Hujan kembali menemani pagiku. Seharusnya aku kuliah, tapi aku tak ingin. Semangatku surut dan hampir sirna. Sudahlah, tak ada yang memaksaku. Aku ingin sendiri. Bertemankan hampa dan sesal.
Aku berdiri di balkon kamar. Air hujan menghujam wajahku. Biarlah! Biar hujan melakukan tugasnya. Aku mengulurkan tanganku. Tetes demi tetes berjatuhan di telapak tanganku. Seandainya masa lalu itu seperti hujan. Airnya turun silih berganti, bermuara lalu lepas ke lautan. Menyedihkan. Apalagi yang tersisa dari hidupku. Hanya seutas cinta yang tak seharusnya kumiliki. Atau, hanya sebuah penyakit yang terus menjeratku.

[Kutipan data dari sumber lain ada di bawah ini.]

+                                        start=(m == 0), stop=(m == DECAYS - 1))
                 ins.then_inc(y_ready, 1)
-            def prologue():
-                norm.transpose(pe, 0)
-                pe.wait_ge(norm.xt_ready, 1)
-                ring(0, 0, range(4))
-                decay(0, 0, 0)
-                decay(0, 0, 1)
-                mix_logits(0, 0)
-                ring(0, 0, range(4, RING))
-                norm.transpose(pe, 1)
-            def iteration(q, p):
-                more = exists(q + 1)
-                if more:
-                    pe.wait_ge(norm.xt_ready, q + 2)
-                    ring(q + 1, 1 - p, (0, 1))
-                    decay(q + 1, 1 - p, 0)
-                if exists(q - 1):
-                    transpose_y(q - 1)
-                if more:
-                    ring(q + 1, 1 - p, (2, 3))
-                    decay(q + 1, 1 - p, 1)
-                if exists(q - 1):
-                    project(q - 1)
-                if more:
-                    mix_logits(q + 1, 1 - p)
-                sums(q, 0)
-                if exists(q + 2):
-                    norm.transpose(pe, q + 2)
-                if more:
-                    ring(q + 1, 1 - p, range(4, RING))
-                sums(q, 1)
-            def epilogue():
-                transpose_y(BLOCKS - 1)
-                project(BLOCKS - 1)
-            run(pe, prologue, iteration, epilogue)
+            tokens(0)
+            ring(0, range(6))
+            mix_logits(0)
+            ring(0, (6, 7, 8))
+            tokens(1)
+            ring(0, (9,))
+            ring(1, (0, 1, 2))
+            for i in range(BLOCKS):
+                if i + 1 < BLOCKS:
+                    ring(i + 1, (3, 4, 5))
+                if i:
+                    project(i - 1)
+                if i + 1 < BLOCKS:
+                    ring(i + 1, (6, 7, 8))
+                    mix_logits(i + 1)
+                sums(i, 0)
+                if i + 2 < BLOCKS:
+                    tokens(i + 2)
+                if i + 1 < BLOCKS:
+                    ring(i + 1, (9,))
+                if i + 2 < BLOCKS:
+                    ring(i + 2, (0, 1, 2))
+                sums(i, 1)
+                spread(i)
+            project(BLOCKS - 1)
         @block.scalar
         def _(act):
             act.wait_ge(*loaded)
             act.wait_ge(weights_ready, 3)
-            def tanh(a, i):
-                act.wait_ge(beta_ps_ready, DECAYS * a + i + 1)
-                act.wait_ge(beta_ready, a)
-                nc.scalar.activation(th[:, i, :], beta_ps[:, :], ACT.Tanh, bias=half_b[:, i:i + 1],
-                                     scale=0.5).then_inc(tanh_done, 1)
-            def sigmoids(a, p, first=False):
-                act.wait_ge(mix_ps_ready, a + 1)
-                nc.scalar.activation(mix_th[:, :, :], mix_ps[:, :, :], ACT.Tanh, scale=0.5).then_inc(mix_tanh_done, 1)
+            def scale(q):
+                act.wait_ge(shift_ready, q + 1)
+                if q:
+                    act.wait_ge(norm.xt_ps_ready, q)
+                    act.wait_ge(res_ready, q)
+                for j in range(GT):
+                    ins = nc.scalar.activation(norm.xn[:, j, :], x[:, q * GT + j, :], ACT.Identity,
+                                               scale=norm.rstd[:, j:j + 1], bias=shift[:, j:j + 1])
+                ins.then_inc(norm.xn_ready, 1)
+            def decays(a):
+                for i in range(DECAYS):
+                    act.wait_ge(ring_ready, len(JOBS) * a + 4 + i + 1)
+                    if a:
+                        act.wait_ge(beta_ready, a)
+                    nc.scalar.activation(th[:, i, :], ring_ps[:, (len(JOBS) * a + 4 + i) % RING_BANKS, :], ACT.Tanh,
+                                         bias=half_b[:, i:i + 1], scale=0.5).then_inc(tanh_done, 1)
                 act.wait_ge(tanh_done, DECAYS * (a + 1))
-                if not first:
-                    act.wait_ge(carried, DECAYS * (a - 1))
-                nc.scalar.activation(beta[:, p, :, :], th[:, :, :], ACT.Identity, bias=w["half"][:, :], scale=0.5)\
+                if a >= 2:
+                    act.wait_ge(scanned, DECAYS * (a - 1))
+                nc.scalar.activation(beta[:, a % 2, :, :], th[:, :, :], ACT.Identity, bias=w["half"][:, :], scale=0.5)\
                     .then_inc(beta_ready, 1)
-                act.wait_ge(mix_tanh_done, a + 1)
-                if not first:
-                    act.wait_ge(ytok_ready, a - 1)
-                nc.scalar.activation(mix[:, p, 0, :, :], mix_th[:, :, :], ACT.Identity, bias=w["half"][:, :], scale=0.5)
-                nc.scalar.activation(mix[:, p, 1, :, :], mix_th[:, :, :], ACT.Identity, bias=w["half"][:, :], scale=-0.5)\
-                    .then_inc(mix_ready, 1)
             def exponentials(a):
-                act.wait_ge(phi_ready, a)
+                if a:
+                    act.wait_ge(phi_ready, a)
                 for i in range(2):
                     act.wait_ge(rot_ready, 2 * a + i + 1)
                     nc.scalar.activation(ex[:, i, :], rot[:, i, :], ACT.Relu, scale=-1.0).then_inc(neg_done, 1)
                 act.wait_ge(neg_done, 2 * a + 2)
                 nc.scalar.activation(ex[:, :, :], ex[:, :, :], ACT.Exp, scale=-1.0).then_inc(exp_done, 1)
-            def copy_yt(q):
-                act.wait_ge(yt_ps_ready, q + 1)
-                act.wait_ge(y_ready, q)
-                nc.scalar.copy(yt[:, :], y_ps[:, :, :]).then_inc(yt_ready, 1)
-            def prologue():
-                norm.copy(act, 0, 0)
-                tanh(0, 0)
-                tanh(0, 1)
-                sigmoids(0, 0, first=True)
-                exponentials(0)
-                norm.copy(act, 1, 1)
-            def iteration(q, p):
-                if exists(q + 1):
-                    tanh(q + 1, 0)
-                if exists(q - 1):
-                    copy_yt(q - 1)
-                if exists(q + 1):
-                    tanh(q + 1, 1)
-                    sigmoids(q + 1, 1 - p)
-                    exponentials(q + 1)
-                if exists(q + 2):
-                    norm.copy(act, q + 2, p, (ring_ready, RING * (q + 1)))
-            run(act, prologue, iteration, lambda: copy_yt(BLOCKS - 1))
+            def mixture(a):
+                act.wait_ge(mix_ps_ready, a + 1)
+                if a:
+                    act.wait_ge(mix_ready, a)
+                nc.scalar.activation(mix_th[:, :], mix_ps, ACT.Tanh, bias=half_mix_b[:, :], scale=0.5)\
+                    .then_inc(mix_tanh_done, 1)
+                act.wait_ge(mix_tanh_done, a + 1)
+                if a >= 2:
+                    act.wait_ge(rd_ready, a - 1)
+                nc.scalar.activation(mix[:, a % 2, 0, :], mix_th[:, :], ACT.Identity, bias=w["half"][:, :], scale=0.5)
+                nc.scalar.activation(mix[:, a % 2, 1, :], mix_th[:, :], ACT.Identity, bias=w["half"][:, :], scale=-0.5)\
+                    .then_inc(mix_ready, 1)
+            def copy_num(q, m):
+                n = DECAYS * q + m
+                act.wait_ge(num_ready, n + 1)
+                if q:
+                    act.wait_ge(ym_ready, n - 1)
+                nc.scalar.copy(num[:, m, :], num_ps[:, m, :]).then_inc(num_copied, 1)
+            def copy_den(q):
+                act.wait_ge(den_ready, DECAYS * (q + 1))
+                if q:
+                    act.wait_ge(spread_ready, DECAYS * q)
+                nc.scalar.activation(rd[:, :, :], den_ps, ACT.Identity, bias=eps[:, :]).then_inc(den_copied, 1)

"Dek, ngapain kamu di situ? Nanti kamu sakit!!"
Aku menurunkan pandanganku. Kak Dani berdiri di tengah derasnya hujan dengan tangan menggamit payung. Walaupun begitu, setengah bajunya basah kuyup dan badannya hampir menggigil. Aku menatapnya nanar tanpa bergerak sedikitpun.
Merasa terabaikan, Kak Dani berlari memasuki rumahku. Tak lama, kudengar derap kaki mendekat. Aku tetap bergeming hingga sebuah tangan menarikku ke dalam pelukannya.
"Kenapa kamu berdiri di situ?" tanya Kak Dani khawatir.
Aku membisu.
"Kalo kamu sakit bagaimana?"
Air mataku menetes seraya lirih berkata, "Aku udah sakit, Kak!"
Tangan kuat Kak Dani mengusap air mataku. "Bukan begitu caranya lari dari kenyataan," ujarnya.
"Aku capek, Kak!"
"Apa delapan tahun mengubahmu seperti ini?"
"Sampai kapan aku harus berpura-pura kuat? Aku bosan!"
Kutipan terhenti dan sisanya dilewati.